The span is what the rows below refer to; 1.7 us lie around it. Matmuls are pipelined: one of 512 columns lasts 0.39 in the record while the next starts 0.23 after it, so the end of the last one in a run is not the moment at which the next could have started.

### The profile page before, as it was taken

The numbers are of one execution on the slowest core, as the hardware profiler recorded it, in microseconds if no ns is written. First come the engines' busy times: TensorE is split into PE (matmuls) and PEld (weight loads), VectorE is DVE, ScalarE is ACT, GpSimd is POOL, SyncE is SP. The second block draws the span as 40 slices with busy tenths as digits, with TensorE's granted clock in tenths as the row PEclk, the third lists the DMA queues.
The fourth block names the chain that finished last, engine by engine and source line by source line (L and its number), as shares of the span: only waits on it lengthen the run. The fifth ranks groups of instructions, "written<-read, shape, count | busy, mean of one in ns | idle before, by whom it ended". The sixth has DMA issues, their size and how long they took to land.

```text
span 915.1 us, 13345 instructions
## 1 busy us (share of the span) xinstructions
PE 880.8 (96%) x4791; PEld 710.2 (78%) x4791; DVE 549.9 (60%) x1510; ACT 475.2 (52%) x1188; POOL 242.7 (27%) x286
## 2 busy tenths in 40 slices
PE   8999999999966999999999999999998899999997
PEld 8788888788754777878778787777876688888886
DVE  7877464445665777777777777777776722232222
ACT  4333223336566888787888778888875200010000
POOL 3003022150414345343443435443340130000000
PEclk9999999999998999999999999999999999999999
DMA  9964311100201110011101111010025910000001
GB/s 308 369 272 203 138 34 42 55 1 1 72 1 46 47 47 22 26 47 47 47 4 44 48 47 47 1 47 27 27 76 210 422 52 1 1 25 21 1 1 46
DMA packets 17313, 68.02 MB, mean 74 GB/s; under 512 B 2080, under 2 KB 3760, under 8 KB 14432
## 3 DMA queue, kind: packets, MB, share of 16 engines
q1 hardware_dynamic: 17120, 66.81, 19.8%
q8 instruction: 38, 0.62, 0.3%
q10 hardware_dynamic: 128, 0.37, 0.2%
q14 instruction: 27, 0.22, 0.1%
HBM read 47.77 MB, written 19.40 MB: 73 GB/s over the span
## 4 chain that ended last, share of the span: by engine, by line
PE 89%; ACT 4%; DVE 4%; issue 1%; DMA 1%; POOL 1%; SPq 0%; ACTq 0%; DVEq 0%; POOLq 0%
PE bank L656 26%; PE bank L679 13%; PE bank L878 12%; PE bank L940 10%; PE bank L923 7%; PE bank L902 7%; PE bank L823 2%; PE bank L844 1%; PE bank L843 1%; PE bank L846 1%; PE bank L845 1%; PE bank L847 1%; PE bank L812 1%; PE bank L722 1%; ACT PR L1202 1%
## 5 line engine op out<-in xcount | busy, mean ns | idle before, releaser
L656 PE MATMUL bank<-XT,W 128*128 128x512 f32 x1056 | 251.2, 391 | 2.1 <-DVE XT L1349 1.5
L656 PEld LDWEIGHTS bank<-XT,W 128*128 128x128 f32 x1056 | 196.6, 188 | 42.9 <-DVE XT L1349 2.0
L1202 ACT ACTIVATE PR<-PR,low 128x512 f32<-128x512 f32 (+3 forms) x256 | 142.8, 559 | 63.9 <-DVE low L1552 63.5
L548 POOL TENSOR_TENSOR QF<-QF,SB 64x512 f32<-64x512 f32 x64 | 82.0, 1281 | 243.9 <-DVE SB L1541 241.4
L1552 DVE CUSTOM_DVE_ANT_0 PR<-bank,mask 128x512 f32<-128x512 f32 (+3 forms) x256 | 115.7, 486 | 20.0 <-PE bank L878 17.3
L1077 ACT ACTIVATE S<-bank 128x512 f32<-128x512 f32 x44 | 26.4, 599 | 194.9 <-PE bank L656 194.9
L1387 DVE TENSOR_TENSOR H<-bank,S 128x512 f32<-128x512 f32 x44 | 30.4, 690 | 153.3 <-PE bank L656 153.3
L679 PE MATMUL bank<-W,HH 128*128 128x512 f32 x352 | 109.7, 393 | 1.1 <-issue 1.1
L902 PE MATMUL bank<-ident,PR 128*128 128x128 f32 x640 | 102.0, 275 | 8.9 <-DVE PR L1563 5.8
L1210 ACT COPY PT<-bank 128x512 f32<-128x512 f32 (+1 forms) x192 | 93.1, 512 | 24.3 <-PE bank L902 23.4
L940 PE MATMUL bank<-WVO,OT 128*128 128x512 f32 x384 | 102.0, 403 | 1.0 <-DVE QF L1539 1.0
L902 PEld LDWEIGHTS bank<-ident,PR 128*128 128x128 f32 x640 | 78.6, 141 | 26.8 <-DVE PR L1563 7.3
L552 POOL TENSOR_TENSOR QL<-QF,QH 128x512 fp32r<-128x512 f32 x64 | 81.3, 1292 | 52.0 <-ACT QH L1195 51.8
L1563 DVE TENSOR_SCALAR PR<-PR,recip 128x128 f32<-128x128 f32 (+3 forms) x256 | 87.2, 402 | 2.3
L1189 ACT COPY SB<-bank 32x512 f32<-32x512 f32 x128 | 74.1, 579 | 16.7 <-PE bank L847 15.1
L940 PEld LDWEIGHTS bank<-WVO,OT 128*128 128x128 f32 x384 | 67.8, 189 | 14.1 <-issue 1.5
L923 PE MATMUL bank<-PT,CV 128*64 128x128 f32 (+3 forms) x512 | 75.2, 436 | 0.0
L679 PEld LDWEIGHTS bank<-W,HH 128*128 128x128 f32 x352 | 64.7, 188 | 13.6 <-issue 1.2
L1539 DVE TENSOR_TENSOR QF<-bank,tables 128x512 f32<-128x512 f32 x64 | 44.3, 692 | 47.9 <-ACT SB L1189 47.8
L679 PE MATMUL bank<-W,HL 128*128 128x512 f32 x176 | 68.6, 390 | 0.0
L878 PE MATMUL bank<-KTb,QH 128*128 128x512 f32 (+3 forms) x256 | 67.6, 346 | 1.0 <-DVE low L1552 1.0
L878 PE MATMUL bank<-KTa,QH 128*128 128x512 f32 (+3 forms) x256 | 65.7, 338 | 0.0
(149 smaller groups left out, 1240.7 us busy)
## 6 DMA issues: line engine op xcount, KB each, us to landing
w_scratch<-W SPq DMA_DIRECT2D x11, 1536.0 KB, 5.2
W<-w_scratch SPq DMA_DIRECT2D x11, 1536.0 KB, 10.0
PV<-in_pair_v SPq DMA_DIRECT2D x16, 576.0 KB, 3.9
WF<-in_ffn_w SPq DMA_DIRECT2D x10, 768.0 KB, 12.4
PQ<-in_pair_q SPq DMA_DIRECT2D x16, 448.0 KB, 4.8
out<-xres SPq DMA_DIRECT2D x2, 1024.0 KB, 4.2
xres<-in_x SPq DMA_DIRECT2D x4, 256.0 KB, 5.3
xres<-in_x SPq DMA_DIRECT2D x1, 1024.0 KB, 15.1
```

■ ■ ■

Task item: Pick every line of the data that includes the string "LDWEIGHTS".

Response:
L656 PEld LDWEIGHTS bank<-XT,W 128*128 128x128 f32 x1056 | 196.6, 188 | 42.9 <-DVE XT L1349 2.0
L902 PEld LDWEIGHTS bank<-ident,PR 128*128 128x128 f32 x640 | 78.6, 141 | 26.8 <-DVE PR L1563 7.3
L940 PEld LDWEIGHTS bank<-WVO,OT 128*128 128x128 f32 x384 | 67.8, 189 | 14.1 <-issue 1.5
L679 PEld LDWEIGHTS bank<-W,HH 128*128 128x128 f32 x352 | 64.7, 188 | 13.6 <-issue 1.2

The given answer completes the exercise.